(Records drawn from a dataset)
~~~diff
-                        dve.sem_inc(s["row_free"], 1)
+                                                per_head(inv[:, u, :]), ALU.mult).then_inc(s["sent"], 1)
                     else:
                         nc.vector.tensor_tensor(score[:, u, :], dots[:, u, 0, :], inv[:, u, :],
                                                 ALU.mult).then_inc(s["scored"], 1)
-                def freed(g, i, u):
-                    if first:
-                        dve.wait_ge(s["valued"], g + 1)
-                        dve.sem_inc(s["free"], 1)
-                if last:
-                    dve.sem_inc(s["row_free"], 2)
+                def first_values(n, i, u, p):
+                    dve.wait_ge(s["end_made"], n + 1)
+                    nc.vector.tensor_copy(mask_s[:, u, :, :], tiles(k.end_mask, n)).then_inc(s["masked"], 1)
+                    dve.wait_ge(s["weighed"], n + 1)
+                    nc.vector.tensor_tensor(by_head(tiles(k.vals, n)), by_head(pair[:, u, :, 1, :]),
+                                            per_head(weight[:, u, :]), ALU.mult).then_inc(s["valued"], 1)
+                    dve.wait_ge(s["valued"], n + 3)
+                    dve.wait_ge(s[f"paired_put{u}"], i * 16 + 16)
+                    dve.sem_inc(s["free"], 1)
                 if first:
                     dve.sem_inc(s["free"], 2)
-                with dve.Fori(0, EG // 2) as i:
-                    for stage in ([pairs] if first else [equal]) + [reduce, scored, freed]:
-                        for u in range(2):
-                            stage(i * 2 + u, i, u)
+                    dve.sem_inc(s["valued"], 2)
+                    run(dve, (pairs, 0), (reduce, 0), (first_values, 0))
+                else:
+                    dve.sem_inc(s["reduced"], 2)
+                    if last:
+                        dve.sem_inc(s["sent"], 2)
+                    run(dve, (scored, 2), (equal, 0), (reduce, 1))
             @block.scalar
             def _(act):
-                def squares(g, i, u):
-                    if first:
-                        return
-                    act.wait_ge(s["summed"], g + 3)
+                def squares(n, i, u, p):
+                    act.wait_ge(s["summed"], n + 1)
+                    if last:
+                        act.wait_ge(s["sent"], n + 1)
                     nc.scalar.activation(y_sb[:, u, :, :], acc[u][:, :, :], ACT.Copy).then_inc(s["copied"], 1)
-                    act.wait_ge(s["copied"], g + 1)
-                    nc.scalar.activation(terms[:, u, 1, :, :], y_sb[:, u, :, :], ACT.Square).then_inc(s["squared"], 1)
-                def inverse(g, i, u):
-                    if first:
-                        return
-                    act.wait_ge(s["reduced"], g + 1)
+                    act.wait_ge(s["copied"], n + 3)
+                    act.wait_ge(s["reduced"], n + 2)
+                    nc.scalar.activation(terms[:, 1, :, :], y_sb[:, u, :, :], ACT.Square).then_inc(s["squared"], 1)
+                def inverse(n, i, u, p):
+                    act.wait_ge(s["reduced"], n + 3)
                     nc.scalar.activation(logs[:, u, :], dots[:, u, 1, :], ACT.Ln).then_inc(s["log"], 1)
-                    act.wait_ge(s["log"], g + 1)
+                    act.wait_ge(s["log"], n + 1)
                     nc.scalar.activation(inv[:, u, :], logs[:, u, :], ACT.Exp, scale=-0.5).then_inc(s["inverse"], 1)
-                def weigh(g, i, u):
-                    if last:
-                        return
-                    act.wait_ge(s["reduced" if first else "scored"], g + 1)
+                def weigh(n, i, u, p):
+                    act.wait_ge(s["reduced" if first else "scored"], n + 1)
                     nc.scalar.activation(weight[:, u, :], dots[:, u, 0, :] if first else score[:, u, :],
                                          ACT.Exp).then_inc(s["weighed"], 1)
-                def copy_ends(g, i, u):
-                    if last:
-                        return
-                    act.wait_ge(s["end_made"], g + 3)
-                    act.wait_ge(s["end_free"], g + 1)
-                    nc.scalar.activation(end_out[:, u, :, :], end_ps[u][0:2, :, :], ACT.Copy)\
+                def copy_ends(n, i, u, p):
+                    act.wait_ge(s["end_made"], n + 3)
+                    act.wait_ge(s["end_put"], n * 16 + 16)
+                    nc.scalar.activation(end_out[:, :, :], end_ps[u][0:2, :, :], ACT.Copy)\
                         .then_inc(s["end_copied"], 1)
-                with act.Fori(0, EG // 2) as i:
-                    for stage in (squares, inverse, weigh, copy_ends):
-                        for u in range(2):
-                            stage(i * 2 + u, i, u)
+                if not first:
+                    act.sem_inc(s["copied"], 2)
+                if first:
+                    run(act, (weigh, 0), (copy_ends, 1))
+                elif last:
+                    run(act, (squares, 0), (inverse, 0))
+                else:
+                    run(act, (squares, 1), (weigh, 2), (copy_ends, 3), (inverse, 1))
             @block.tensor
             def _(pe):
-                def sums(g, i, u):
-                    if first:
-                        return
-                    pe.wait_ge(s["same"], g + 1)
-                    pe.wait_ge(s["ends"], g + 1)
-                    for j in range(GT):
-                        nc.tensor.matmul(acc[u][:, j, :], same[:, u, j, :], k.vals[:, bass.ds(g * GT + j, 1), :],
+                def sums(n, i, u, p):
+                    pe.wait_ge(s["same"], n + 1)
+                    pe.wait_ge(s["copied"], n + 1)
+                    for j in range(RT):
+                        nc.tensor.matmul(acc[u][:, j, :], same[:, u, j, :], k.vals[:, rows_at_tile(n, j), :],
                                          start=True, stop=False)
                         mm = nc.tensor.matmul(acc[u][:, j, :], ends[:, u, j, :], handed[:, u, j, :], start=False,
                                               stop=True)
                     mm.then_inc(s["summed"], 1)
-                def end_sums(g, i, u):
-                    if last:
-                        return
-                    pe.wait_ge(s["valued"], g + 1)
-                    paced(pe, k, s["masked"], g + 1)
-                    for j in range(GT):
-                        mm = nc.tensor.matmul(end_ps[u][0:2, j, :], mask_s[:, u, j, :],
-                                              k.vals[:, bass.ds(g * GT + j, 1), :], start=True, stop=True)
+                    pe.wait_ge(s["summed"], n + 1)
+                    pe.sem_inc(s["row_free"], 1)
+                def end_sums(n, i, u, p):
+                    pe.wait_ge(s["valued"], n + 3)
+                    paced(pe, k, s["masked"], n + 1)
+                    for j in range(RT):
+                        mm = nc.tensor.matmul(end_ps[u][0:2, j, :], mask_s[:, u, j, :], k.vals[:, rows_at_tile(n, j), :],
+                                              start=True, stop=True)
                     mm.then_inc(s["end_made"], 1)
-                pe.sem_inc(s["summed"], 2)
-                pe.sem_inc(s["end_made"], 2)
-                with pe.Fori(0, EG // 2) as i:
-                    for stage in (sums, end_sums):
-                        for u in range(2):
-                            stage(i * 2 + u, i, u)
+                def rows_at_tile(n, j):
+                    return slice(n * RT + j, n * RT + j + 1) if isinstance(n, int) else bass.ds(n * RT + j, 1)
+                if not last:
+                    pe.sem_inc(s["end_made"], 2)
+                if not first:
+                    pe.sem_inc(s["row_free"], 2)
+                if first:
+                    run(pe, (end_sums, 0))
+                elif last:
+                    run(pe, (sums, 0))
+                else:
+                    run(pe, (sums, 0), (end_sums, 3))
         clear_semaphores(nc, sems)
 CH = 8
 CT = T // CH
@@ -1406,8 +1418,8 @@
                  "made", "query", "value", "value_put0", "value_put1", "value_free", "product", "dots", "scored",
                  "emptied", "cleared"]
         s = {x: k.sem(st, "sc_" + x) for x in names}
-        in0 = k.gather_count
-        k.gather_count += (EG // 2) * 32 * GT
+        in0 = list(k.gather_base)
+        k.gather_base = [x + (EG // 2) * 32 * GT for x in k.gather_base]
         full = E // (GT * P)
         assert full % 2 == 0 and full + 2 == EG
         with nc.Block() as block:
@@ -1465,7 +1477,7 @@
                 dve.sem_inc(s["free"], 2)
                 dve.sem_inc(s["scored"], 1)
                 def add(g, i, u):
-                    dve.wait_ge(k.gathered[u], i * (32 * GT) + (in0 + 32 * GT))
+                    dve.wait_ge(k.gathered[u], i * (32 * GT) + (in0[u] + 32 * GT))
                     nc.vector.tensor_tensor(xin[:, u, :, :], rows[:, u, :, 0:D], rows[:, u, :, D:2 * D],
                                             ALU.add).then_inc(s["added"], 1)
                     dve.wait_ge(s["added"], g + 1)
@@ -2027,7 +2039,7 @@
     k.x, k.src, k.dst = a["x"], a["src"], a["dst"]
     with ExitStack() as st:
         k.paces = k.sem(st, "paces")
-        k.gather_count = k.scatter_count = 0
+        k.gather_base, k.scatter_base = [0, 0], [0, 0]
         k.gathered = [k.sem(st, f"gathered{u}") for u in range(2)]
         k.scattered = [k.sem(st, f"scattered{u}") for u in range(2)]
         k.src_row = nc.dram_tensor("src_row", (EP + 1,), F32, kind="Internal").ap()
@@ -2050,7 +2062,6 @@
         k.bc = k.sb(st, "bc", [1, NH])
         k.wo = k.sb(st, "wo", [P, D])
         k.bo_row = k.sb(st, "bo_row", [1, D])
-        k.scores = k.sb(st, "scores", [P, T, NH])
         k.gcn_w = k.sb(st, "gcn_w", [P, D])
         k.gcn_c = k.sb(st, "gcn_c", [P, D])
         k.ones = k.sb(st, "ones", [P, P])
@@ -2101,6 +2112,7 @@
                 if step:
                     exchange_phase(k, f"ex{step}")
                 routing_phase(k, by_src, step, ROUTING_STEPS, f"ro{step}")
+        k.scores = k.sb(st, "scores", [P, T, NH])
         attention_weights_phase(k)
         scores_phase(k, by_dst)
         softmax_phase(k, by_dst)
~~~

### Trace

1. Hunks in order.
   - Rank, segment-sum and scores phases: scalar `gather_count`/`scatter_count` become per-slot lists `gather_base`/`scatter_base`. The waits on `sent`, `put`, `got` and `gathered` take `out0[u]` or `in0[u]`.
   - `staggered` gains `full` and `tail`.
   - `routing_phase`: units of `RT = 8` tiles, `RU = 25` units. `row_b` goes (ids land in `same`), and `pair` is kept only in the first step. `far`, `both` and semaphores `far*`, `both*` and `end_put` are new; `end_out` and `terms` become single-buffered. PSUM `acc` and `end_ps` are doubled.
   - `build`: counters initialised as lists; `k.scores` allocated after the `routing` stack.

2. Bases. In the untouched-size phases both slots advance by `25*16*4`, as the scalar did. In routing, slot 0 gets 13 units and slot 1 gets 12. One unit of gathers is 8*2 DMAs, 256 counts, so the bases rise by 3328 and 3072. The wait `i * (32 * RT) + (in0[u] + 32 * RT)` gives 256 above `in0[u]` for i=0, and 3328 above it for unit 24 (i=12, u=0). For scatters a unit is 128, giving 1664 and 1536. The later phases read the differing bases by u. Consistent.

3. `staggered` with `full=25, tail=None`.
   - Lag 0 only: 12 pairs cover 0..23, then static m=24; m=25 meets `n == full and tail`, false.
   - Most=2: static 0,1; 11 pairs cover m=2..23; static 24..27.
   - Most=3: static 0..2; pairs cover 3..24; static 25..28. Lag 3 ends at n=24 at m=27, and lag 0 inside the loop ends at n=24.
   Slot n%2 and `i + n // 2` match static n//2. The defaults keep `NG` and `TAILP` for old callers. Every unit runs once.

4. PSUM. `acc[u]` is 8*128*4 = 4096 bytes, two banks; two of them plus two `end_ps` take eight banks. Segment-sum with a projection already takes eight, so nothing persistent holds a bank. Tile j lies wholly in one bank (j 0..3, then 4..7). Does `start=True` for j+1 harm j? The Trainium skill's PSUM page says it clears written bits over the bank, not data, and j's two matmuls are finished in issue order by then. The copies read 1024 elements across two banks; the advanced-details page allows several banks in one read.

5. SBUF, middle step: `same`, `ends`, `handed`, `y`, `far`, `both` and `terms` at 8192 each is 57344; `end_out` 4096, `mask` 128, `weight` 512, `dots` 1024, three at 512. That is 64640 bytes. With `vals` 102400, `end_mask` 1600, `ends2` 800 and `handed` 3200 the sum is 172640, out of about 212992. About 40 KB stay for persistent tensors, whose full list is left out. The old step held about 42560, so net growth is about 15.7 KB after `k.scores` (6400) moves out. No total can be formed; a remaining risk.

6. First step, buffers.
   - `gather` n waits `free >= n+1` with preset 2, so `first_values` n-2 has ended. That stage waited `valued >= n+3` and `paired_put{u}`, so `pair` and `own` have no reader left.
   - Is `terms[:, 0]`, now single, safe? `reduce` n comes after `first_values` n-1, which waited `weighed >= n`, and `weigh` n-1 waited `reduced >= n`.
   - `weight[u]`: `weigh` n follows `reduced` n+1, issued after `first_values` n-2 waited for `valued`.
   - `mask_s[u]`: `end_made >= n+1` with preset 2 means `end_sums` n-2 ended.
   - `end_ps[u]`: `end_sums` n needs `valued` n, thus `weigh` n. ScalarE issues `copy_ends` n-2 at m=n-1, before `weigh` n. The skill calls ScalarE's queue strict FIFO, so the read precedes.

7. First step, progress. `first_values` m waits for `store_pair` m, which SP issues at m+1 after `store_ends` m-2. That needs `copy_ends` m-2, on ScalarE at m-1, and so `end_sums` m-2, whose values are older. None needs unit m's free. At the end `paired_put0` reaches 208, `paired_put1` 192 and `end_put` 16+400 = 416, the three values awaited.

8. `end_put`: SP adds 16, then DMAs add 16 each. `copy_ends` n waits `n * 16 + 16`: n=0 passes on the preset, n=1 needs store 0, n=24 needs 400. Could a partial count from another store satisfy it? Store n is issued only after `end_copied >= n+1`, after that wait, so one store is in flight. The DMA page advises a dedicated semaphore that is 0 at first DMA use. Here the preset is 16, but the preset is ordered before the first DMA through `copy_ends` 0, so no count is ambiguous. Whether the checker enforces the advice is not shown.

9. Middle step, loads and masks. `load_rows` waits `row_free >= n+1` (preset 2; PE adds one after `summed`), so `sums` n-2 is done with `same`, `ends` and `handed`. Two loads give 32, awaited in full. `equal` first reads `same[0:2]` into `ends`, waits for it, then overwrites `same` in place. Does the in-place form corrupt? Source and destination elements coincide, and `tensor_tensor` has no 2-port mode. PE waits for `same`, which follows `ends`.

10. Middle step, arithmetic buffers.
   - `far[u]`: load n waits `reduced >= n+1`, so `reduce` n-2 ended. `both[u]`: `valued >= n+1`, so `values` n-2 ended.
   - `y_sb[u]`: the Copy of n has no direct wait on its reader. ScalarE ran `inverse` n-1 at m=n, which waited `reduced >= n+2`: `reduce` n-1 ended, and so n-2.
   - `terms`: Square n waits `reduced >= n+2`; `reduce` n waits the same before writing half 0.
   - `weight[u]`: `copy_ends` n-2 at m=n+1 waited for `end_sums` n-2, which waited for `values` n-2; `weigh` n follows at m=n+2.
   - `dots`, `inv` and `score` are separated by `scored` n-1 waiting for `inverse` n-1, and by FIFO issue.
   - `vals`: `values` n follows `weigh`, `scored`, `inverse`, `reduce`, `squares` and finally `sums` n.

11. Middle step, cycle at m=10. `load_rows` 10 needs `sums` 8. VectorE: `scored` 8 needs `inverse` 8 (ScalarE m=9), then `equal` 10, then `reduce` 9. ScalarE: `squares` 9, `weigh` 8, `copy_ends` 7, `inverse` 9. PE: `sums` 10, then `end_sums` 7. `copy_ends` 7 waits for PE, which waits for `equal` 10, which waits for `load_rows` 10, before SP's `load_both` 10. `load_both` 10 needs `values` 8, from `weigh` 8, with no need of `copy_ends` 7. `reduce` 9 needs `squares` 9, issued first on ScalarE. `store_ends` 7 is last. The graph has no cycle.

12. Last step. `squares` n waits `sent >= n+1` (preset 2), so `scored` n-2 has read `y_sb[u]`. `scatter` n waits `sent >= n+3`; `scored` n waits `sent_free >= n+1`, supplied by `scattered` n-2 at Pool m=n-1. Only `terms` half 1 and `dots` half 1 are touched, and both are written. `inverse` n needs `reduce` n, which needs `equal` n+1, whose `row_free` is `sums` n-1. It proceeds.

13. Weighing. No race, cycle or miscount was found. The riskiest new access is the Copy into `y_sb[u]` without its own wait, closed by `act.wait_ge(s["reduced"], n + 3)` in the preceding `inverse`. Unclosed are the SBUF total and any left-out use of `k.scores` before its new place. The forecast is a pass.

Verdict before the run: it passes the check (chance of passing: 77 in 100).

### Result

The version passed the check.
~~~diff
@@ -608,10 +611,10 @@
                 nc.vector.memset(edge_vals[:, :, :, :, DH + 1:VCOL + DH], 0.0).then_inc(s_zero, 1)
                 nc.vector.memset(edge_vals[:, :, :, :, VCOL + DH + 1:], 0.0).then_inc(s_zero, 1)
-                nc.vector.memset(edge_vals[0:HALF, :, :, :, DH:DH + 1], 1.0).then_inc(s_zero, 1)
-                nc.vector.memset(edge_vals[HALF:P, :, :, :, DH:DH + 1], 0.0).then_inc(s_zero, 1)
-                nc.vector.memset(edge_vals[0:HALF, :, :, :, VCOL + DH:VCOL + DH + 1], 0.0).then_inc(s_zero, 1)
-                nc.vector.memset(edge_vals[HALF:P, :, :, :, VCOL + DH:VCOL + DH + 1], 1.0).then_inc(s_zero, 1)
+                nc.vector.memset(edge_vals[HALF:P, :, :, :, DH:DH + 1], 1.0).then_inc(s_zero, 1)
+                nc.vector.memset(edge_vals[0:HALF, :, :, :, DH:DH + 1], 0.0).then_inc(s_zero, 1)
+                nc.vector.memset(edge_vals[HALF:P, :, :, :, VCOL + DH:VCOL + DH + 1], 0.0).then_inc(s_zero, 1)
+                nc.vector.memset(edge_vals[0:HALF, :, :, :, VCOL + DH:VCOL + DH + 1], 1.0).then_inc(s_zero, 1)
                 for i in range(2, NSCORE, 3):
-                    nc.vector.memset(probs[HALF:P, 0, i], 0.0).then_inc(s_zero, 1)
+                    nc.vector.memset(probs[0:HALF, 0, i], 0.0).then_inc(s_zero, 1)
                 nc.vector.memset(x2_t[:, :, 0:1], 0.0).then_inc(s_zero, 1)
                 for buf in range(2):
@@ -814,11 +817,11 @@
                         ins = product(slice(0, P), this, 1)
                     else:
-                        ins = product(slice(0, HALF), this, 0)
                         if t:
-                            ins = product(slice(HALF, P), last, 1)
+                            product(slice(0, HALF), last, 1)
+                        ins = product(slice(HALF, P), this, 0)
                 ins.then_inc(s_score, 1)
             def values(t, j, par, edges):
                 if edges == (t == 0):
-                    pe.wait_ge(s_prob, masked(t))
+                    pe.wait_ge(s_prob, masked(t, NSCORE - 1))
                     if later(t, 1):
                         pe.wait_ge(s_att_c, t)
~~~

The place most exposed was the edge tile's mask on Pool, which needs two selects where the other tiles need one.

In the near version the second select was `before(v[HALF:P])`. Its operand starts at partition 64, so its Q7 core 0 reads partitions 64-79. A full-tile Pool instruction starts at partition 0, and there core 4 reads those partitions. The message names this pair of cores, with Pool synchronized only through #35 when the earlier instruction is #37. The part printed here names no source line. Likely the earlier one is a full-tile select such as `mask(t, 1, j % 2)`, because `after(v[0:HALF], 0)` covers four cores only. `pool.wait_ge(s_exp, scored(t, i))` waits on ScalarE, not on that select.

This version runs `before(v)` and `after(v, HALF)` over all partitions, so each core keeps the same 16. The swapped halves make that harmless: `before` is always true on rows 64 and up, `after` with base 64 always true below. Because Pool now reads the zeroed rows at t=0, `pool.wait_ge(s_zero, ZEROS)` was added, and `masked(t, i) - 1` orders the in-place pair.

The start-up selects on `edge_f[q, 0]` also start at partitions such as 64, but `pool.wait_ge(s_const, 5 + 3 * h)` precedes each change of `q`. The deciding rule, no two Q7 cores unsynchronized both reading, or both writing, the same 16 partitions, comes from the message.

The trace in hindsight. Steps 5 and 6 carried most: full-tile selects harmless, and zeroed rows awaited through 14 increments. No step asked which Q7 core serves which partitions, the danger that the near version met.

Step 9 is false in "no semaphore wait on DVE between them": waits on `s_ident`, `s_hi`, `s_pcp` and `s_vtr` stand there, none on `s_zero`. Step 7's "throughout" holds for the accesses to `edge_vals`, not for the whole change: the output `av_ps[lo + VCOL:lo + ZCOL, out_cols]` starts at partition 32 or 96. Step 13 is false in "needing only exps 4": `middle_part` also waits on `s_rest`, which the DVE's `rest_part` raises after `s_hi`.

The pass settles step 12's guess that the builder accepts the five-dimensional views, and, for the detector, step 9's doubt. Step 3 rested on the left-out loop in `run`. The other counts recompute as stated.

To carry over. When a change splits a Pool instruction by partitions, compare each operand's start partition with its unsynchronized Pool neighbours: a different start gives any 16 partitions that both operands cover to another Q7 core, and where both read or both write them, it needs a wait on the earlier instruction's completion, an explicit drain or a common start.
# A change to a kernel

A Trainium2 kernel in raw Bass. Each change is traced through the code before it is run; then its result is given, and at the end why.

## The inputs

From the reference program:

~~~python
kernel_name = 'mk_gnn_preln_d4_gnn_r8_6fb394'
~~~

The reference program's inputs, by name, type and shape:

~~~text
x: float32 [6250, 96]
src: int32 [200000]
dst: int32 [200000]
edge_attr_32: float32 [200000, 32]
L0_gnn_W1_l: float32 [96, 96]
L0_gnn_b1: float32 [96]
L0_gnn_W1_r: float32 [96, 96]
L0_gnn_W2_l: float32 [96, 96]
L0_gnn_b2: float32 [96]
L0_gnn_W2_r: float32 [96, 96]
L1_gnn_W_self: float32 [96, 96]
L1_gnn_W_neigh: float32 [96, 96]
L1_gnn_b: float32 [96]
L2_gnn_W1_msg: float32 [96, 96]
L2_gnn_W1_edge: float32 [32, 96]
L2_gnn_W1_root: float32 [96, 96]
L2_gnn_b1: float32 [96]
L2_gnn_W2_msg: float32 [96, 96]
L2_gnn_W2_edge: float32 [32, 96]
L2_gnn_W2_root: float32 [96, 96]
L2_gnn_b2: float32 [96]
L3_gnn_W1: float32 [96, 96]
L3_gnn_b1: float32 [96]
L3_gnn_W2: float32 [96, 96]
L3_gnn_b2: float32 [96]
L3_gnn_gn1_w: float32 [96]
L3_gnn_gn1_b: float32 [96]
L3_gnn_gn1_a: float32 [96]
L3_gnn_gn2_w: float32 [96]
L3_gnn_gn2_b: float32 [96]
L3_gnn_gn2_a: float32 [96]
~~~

● Aim of the exercise
For each line of the data that has the word "staggered", report that line.

● Answer to this problem
   - `staggered` gains `full` and `tail`.
3. `staggered` with `full=25, tail=None`.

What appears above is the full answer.